Crofting Commission status change wins Faculty support
The Crofting Commission should no longer have the status of a tribunal under the Tribunals (Scotland) Act 2014, according to the Faculty of Advocates.
Faculty has come out in favour of a Scottish Government proposal to remove the Commission from the list of tribunals covered by the Act.
The Commission was afforded tribunal status at a time when it was under the supervisory remit of the Administrative Justice & Tribunals Council (AJTC). The AJTC was controversially abolished in 2013 as part of the UK Government's cull of quangos, and its successor body in Scotland has not undertaken its supervisory role. Ministers propose that, in the absence of a supervisory body and because the Commission “is not a tribunal in the true sense of the word”, the 2014 Act should no longer apply to it.
However the Commission recently had to apologise to crofters at Mangersta on the Isle of Lewis for conflicting advice given to its grazings committee over a period of years.
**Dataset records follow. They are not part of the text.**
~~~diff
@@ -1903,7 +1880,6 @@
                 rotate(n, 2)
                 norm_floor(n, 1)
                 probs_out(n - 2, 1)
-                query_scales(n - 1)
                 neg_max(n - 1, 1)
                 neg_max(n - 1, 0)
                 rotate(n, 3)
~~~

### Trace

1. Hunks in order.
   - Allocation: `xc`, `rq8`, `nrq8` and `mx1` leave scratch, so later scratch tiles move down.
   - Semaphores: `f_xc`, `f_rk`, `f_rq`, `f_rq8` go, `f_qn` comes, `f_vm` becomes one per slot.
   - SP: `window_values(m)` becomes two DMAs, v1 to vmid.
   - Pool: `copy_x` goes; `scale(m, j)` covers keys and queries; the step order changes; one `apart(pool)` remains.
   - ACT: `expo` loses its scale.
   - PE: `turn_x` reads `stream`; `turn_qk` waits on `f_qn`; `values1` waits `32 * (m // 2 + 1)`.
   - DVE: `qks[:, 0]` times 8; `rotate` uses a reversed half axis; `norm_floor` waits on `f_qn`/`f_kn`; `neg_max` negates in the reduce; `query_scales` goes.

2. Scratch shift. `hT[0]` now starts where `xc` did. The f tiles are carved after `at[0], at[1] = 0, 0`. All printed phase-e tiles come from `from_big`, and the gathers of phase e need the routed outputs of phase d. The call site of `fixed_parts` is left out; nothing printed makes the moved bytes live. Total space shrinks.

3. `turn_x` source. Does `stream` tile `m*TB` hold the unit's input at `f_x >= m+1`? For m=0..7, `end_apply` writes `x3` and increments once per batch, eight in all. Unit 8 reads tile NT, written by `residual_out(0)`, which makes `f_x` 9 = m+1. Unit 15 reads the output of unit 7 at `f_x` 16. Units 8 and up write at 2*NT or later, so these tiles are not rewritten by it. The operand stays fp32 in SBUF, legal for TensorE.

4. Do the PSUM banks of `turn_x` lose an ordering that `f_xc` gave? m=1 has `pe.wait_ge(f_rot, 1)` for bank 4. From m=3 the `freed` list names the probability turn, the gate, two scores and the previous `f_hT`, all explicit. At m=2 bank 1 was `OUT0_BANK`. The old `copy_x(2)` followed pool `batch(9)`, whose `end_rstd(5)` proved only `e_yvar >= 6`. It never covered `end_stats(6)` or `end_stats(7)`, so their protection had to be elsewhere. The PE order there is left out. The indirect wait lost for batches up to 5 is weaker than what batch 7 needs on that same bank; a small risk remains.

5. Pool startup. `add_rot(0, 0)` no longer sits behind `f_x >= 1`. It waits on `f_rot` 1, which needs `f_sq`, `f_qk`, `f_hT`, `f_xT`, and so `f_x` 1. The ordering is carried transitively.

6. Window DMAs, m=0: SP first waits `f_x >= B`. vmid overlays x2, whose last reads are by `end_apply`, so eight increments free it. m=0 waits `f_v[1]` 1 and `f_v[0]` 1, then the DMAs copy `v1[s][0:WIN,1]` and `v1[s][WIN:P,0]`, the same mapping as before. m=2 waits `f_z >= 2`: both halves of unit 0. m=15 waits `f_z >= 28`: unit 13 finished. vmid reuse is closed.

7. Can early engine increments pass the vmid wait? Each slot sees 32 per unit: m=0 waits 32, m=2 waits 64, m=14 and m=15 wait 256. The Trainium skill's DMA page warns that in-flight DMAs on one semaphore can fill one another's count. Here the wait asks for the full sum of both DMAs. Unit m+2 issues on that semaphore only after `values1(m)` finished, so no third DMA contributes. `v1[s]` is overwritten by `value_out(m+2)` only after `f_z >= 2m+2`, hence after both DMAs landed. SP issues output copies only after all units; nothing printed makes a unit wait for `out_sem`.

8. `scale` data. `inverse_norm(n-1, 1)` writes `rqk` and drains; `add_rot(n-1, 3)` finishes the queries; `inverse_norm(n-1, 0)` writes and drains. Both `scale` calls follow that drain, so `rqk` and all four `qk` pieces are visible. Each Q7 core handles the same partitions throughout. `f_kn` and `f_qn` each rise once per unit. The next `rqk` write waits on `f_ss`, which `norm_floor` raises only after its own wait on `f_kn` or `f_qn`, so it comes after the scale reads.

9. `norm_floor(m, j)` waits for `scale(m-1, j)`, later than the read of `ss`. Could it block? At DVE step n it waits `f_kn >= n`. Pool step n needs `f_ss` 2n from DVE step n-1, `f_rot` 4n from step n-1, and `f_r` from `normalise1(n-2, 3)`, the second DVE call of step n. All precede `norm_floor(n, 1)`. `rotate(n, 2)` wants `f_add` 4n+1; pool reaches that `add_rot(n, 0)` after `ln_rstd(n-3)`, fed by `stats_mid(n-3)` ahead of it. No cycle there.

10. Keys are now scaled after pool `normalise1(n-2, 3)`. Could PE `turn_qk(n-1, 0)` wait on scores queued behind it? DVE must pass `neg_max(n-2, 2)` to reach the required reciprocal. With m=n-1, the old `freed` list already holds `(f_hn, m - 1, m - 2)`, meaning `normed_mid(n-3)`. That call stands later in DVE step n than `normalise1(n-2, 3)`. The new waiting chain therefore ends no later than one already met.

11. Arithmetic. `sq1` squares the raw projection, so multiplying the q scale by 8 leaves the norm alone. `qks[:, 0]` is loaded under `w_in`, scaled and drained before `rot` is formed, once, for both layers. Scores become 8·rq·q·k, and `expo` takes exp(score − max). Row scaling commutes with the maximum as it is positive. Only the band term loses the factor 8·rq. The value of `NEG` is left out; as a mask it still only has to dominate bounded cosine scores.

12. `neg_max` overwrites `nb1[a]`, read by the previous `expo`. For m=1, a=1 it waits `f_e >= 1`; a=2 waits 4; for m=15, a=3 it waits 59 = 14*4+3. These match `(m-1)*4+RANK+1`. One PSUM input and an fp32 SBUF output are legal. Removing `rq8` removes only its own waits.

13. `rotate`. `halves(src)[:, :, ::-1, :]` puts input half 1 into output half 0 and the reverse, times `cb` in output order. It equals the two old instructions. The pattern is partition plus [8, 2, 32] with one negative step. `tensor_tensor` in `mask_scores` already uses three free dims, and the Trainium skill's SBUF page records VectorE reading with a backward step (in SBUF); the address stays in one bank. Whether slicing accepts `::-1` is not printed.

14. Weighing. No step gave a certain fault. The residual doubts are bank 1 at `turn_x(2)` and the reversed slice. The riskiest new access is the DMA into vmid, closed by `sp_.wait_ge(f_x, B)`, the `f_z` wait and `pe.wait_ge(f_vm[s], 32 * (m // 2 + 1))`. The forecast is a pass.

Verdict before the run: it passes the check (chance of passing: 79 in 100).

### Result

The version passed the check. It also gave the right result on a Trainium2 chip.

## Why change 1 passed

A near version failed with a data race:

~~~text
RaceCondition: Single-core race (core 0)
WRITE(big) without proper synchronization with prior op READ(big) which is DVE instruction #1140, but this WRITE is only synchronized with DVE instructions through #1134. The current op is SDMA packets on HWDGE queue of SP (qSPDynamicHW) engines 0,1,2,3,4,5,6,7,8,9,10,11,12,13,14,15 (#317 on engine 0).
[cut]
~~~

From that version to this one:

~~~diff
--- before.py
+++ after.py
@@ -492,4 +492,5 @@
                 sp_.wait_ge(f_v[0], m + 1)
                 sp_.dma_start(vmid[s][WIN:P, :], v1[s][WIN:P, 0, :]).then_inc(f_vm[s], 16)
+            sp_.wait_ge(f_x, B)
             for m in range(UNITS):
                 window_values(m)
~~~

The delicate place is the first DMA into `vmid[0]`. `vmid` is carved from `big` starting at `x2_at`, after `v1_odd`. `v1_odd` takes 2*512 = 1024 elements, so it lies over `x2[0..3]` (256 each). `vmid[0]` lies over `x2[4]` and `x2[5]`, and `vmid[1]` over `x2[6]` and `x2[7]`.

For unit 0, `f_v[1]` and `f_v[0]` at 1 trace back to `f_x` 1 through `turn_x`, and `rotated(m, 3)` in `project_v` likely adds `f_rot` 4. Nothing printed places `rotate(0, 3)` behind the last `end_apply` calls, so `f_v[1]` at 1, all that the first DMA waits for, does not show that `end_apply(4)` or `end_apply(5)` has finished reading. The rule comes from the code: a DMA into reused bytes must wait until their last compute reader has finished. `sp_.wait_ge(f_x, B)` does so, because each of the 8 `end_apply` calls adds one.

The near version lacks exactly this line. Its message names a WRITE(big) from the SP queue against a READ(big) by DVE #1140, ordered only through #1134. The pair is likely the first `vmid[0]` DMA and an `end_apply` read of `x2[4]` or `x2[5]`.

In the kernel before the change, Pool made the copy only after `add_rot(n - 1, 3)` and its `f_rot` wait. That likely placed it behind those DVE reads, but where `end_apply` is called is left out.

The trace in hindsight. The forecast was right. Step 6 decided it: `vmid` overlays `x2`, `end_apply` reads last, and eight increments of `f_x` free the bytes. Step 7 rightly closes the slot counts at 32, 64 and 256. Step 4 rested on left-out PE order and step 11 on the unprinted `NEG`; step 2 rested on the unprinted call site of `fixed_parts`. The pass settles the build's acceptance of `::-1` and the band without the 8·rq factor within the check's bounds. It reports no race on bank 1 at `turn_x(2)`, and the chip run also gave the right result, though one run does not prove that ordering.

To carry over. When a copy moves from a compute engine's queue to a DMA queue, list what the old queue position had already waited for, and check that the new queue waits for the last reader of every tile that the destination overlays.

In its comments, Faculty said: “Within the UK generally, a tribunal is now recognised as a distinct form of judicial body whose work is to adjudicate in disputes between two other parties, with the tribunal acting as an independent decision maker, separate from the machinery of administration which has an interest in the subject matter of the decision.
“The Crofting Commission is an example of an historic body which operates in a manner which has some similarities to what is commonly recognised as a tribunal, but which has a multiplicity of functions where the judicial role is secondary… The Commission can have some of the characteristics of a legislature or an executive body as well as a judicial body. Unlike a typical tribunal, the Commission may be a party to the issue in dispute, seeking to defend its own actions.”